Presiding Officer of the Nassau County Legislature
- In office 2000–2007

Member of the Nassau County Legislature for the 16th Legislative District
- In office 1996–2016

Personal details
- Born: January 13, 1939 New York City, New York, US
- Died: September 13, 2016 (aged 77) Manhasset, New York
- Party: Democratic
- Spouse: Sid
- Children: 3

= Judith Jacobs =

American politician (1939–2016)

Judith "Judy" Jacobs (January 13, 1939 – September 13, 2016) was the presiding officer of the Nassau County Legislature. In her fifth term as a legislator, Jacobs represented legislative district 16, which includes: Woodbury; Jericho; Plainview; Old Westbury; Roslyn Heights; and parts of Syosset; Old Bethpage; and Roslyn Estates. Her district in the past also included Bethpage, Cove Neck, East Norwich, Jericho, Laurel Hollow, Muttontown, Oyster Bay, Oyster Bay Cove, Plainview, Syosset, and Woodbury. She was elected to the newly formed legislature in 1995, and was chair or vice-chair of a number of committees: rules and procedures; planning, development and the environment; legislative budget review; and government services and operations. She was also minority leader of the legislature from March to December 1999.

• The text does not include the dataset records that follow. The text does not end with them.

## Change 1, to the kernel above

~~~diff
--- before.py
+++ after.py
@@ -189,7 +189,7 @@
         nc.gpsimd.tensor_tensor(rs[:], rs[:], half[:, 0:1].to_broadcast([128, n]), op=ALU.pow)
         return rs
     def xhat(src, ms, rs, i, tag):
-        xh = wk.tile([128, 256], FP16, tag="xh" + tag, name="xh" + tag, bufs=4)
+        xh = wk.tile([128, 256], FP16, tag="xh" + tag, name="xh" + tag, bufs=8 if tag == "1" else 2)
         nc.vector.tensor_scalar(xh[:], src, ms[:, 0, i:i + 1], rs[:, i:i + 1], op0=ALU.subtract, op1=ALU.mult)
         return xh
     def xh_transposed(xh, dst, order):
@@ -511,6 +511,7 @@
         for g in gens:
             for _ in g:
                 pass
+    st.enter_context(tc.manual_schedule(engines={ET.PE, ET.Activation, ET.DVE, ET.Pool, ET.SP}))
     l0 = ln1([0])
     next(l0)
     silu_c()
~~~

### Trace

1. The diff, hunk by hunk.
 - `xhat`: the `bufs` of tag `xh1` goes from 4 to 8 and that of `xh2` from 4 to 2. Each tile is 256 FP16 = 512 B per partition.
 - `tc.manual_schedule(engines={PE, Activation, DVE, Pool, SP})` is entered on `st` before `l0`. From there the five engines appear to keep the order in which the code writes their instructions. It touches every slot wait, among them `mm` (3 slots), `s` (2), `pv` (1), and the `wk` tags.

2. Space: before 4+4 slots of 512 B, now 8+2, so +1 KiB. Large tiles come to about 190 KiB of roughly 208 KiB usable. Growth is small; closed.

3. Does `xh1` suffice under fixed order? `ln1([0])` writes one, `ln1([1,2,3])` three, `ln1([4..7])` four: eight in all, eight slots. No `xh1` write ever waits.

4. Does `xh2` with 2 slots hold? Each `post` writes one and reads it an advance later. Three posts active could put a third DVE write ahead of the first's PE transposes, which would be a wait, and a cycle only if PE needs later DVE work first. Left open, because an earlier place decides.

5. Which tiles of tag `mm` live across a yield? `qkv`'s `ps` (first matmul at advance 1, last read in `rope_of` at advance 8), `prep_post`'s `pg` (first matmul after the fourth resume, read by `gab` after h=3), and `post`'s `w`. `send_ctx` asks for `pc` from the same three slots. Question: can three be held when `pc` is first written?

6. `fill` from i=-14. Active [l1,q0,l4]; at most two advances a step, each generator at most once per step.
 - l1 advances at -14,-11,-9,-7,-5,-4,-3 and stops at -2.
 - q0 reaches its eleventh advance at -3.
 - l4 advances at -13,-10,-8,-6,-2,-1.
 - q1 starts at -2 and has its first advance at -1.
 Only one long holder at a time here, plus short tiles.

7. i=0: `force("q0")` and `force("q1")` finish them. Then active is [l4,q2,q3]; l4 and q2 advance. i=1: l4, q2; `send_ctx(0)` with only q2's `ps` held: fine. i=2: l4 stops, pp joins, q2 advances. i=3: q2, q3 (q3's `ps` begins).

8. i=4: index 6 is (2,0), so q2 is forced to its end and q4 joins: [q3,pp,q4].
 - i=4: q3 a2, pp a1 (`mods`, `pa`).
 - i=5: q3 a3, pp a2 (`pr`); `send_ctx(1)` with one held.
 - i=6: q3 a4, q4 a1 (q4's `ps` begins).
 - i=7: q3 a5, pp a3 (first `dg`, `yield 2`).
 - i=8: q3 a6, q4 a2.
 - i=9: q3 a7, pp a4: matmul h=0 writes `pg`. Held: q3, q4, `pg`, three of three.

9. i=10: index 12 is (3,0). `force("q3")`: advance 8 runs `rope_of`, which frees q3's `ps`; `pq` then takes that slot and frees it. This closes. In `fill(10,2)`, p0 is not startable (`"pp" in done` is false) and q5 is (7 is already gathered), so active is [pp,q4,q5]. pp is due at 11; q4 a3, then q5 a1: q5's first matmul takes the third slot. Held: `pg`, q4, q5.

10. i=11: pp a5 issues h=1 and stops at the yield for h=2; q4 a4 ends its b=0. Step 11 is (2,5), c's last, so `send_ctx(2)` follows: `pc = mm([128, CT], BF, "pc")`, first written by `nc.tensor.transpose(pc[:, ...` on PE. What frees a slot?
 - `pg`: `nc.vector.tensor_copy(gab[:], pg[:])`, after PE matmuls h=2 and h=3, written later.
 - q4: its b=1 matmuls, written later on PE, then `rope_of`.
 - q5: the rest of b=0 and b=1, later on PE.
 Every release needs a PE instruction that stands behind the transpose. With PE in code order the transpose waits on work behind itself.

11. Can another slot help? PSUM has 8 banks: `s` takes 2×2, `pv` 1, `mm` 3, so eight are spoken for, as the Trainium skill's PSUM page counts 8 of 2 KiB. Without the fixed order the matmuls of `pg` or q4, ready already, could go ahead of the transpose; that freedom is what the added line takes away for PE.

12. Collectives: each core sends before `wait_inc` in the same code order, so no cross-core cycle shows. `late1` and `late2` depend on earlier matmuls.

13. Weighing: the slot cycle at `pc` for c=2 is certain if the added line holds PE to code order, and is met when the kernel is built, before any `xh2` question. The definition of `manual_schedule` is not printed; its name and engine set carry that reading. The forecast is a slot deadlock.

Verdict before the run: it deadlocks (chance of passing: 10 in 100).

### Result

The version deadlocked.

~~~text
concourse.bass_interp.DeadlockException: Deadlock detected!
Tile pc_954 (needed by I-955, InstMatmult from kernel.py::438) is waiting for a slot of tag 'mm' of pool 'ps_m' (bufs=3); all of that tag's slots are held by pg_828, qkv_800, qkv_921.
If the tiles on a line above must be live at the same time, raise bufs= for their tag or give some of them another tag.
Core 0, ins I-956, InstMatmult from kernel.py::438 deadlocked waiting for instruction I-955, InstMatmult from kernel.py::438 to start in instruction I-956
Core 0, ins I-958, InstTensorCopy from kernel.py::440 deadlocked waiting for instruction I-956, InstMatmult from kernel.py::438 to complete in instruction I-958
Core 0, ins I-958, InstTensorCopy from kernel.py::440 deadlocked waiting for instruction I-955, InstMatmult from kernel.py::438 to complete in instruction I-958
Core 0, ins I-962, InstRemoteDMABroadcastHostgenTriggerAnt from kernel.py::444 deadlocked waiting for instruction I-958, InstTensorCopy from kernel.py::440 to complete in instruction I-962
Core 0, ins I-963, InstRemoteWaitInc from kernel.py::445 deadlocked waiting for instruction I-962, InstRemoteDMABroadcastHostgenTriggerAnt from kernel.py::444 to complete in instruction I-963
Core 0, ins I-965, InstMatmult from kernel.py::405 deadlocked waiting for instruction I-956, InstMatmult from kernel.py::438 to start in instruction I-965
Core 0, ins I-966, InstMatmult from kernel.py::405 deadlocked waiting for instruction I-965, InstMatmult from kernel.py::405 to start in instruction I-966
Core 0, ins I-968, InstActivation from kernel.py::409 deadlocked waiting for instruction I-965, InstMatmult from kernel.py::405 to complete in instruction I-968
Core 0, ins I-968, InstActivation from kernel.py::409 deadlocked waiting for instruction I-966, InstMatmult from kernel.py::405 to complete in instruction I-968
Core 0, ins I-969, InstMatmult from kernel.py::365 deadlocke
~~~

A former teacher in the Elmont school district, Jacobs received her B.A. degree from Hunter College, where she also did graduate work. She was politically active for more than thirty years, including a campaign to close the Old Bethpage landfill. She ran for a Town Council seat in the Town of Oyster Bay, New York, twice in 1977 and 1993, losing both times. She was also the Democratic Leader for the Town of Oyster Bay for years. She was a trustee at Syosset Hospital and a member of the Syosset Chamber of Commerce. She was also a member of other community organizations, including the Women's American ORT and the North Shore Synagogue. She was selected to the 2002 class of the "Top 50 Women in Long Island" by the Long Island Business News.

Jacobs focused on quality of life and child care issues, and was active in breast cancer awareness efforts. She was a resident of Woodbury for thirty-nine years, and had three children and six grandchildren. She was known around her district as "Grandma Ju Ju". She died in Manhasset, New York, on September 13, 2016, after a fall at her home. She had been diagnosed with myelodysplastic syndrome four months prior and had been weakened by the effects of the disease.

On December 5, 2016, the Plainview-Old Bethpage Board of Education voted to rename the Parkway Elementary School as the Judy Jacobs Parkway Elementary School in her honor.